Writing "beng" rather than "being" is not a syntactical error. As with biology, you expose your ignorance when you delve into areas outside that pathetically small body of knowledge whichyou claim to command.
As for naturalism, If I were to analyse the metabolism of a prokaryote cell, beng of extreamophilic functionality, would this suggest the syntactical or semantical referrence, "benefits the community" valid?
First, one does not assume that a prokaryote is an extremophile by definition. Second, i did not allege that subjective morality is a trait of all forms of life, i referred only to human communities. It is a flaw of your goofy confusion of philosophical concepts which leads you to claim without foundation that i have logically estalished such a case.
You're playing more of your word games. I said nothing about morality in my remark about ants and bees . . .
By definition any social application deviates from natural science.

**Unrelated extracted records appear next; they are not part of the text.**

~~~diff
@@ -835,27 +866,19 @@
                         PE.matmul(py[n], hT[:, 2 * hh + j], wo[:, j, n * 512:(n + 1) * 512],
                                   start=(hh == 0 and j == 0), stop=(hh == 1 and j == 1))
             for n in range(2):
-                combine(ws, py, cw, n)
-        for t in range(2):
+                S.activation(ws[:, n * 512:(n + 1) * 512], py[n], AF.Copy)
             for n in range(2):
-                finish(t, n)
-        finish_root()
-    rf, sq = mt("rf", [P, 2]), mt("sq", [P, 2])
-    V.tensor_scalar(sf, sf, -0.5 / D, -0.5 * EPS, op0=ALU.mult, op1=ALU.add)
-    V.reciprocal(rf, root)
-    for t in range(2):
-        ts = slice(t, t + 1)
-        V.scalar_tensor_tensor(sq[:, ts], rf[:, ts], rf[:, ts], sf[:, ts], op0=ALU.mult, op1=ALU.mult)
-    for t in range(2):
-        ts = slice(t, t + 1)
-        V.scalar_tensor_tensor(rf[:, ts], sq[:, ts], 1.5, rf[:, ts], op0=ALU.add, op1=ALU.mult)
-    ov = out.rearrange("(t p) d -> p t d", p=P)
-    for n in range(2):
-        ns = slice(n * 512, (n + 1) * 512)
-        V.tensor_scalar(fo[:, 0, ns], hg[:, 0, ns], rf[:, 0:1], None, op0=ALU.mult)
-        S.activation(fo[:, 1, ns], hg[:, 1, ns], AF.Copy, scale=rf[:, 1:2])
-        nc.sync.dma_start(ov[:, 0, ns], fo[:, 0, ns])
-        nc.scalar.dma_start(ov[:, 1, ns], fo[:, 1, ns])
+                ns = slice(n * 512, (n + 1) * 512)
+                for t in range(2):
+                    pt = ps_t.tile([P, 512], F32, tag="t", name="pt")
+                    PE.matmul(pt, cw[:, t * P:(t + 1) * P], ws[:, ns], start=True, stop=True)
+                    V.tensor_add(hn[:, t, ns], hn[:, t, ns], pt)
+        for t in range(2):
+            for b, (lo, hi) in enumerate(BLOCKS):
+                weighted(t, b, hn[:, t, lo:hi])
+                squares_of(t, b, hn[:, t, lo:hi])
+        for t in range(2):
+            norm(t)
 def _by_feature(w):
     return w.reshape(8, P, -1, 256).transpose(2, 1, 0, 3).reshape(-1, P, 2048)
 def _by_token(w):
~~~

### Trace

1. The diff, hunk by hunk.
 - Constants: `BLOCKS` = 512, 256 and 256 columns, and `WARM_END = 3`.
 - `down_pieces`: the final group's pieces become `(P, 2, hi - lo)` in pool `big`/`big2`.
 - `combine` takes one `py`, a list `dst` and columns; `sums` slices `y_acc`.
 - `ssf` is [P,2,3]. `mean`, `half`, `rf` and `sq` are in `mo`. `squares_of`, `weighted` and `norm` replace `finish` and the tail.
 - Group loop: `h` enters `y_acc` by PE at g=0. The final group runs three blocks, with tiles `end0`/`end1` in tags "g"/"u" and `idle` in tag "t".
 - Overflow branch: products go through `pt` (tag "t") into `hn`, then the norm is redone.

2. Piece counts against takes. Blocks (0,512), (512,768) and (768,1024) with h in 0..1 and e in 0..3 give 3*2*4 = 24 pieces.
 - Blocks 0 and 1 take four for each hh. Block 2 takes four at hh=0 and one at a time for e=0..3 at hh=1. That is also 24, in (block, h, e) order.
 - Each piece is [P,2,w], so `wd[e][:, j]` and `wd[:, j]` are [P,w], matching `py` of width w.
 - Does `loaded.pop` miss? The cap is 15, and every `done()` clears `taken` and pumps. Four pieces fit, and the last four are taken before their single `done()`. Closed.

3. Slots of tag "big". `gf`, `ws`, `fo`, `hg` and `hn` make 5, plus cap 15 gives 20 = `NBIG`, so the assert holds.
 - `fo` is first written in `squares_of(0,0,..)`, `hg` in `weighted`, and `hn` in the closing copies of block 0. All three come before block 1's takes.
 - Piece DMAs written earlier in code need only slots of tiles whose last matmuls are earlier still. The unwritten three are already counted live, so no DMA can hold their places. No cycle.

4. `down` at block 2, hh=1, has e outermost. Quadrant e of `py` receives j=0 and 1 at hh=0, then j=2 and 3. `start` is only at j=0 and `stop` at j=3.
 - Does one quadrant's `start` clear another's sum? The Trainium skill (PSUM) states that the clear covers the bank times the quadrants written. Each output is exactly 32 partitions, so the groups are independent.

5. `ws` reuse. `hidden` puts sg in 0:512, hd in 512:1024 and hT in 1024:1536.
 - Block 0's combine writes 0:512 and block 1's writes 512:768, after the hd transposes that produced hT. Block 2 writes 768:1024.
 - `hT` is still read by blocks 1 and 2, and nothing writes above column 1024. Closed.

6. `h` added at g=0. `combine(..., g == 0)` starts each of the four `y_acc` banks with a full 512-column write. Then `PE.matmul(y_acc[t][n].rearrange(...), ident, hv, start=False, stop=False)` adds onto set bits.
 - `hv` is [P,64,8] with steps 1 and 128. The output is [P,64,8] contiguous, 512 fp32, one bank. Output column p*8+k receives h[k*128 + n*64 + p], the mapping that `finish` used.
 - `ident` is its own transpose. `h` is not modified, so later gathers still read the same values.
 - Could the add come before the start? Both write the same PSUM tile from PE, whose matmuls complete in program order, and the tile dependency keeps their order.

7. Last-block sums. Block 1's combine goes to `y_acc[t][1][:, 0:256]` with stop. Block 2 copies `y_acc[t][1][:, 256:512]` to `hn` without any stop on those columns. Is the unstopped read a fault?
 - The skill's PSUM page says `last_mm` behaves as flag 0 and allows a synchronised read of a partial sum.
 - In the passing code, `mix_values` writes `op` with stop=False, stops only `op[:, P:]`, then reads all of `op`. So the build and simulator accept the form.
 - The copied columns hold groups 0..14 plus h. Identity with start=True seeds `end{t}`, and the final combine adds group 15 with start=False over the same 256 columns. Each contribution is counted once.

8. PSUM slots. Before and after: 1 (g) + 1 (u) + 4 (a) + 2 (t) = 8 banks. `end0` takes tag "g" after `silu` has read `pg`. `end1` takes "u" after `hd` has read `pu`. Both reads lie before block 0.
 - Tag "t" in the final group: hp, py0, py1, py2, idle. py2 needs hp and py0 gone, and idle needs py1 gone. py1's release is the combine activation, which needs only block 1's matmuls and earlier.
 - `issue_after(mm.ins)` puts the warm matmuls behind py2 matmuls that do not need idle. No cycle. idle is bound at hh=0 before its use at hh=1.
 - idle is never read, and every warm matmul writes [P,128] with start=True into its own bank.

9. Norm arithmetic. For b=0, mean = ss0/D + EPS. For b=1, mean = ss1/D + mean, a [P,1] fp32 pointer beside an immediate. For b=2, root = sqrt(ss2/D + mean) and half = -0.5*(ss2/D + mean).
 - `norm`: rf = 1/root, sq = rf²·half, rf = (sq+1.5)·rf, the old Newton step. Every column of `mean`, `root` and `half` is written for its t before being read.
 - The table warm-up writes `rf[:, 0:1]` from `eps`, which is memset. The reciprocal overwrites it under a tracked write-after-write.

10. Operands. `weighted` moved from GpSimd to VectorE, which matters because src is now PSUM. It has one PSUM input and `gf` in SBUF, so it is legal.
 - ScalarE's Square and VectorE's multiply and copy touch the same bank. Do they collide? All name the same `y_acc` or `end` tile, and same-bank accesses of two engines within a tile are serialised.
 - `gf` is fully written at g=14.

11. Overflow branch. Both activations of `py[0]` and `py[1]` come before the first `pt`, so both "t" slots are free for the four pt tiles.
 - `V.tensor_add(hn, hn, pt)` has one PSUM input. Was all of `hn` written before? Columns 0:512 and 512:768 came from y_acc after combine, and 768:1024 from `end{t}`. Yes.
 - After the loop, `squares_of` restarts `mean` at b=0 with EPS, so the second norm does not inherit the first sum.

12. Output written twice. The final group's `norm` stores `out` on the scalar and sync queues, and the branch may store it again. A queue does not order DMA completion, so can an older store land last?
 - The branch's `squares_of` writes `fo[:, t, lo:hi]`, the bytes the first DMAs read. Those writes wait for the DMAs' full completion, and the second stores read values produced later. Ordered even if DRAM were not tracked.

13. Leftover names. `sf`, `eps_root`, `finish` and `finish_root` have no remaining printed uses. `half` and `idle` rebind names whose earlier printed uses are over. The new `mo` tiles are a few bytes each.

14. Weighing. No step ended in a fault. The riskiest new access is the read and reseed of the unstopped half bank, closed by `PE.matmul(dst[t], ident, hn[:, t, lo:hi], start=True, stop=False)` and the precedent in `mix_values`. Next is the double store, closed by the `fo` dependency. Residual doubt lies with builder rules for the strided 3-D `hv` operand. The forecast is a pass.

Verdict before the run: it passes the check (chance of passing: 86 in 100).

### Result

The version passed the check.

. . . i responded to that remak. If you had morality in mind, it is no fault of mine that you failed to make that clear. Ants and bees are known as social insects--they form communities to prosper the reproductive function. That is a part of you natural science, even though you may not be bright enough to understand it.
Recognizing that humans are a part of the natural world, and that therefore human societies are natural artifacts is not an ontological statement, whether or not you are capable of understanding that. You are simply trying to insist on your jargon-laden babble-speak, and i am not obliged to play your game.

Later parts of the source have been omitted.